In response to a petition to the Legislative Council of Upper Canada, which included "it has become desirable that a Plot be obtained for the purpose of a General Burying Ground, as well for Strangers as for the Inhabitants of the Town, of whatever sect or denomination they may be", a statute named An act to authorize certain persons therein named, and their successors, to hold certain lands for the purpose therein mentioned was passed and received Royal Assent in 1826: Acts of U.C. 7 Geo. IV, c. 21. The land that came to be known as the "Potters Field" was acquired and started operation as a cemetery soon afterwards. Over time, additional cemetery lands were added to what became the Toronto General Burying Ground.

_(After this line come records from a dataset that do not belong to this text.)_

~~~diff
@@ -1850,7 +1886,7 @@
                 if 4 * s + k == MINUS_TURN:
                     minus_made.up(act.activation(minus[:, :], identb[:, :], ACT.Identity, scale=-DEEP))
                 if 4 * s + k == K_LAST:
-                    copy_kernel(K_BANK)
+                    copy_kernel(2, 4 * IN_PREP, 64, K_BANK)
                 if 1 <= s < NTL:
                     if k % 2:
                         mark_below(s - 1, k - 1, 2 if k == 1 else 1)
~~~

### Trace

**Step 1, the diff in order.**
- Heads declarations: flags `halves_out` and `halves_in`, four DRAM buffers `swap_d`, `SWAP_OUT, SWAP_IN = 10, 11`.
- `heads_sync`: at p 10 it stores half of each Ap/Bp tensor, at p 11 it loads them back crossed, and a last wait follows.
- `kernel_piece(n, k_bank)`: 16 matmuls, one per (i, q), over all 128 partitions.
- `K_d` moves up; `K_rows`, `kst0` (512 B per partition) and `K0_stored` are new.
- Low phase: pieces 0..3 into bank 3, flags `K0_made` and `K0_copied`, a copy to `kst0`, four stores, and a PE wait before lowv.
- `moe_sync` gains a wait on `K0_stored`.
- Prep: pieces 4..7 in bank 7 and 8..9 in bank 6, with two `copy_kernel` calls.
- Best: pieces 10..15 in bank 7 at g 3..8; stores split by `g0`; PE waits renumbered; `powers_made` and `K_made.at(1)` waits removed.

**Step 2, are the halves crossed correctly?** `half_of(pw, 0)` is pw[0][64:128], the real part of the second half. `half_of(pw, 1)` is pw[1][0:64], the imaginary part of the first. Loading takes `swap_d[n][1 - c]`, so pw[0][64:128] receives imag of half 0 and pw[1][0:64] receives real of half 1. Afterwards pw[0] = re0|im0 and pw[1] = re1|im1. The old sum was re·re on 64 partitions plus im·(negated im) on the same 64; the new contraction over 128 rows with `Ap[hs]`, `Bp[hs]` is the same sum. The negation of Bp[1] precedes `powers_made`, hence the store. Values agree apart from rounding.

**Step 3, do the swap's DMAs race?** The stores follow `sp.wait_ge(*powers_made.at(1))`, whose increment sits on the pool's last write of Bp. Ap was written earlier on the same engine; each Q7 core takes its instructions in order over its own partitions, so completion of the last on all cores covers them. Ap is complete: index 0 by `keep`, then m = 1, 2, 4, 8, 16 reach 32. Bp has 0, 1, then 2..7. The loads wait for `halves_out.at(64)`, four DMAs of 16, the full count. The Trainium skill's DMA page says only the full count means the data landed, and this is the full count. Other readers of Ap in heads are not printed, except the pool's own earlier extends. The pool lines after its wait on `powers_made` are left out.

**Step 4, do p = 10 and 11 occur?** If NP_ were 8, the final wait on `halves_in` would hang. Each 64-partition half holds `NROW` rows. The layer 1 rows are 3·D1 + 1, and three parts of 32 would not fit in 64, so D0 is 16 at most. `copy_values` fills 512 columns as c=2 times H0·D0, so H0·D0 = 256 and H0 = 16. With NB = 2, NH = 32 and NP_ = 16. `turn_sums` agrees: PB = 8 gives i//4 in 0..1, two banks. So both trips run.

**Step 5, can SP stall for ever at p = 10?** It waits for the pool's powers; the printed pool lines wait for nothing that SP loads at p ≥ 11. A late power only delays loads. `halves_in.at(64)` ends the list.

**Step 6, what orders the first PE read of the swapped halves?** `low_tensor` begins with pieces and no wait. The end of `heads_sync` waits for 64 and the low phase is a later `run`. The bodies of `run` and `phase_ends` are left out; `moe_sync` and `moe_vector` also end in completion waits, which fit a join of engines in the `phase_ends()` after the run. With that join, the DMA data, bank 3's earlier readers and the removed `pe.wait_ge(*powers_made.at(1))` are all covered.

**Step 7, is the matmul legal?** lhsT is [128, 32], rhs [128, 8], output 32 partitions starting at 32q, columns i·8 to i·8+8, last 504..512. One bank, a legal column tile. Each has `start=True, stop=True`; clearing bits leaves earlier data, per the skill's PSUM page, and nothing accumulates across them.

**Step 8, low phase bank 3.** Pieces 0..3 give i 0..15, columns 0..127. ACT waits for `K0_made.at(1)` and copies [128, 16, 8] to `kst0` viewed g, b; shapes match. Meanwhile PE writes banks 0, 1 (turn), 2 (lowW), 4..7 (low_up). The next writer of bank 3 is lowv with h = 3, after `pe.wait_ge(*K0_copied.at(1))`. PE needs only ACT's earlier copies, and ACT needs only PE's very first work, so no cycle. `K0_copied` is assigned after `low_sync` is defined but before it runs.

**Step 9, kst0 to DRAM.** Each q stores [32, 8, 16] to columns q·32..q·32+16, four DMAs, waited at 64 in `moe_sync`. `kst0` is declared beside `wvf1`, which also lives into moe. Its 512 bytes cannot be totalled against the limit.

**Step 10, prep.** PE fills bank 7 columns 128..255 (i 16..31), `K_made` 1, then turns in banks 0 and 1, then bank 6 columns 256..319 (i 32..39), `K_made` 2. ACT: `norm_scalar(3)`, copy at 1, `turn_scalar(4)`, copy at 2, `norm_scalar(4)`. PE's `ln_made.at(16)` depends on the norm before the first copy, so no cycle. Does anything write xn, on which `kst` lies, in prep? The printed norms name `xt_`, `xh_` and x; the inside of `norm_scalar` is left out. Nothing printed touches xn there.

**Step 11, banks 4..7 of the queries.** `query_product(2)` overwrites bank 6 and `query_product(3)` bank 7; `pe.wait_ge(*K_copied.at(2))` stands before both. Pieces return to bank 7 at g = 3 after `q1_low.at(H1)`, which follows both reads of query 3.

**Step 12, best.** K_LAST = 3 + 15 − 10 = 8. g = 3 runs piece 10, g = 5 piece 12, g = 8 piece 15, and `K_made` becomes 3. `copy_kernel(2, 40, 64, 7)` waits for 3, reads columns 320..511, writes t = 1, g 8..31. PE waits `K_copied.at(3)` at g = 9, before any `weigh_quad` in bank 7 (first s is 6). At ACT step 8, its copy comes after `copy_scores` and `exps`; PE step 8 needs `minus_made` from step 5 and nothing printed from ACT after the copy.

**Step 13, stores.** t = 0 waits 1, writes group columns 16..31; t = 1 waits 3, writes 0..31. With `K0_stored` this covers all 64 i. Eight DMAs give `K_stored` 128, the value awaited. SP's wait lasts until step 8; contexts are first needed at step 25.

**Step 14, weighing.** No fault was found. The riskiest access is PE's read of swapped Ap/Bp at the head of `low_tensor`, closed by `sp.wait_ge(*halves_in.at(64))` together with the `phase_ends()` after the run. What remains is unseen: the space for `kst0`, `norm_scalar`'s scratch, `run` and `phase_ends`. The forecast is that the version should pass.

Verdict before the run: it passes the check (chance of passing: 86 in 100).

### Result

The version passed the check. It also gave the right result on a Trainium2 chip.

In 1873, a new cemetery available to all citizens was established. The new cemetery was situated on an 81 ha farm on Lot 19 Concession 3 (also referred to as Yonge Street Farm) that was once owned by the Cawthra family (and likely by William Cawthra) at the far outskirts of the city. Mount Pleasant Cemetery formally opened on 4 November 1876, with more than 19 km of carriage drives along rolling hills and ponds. Mount Pleasant Road was later constructed to pass through the centre of the cemetery and is named after it. The cemetery also has remains and a number of stone markers that were moved from the Potter's Field. The urban expansion of Toronto eventually led to Mount Pleasant Cemetery being situated in the centre of the city.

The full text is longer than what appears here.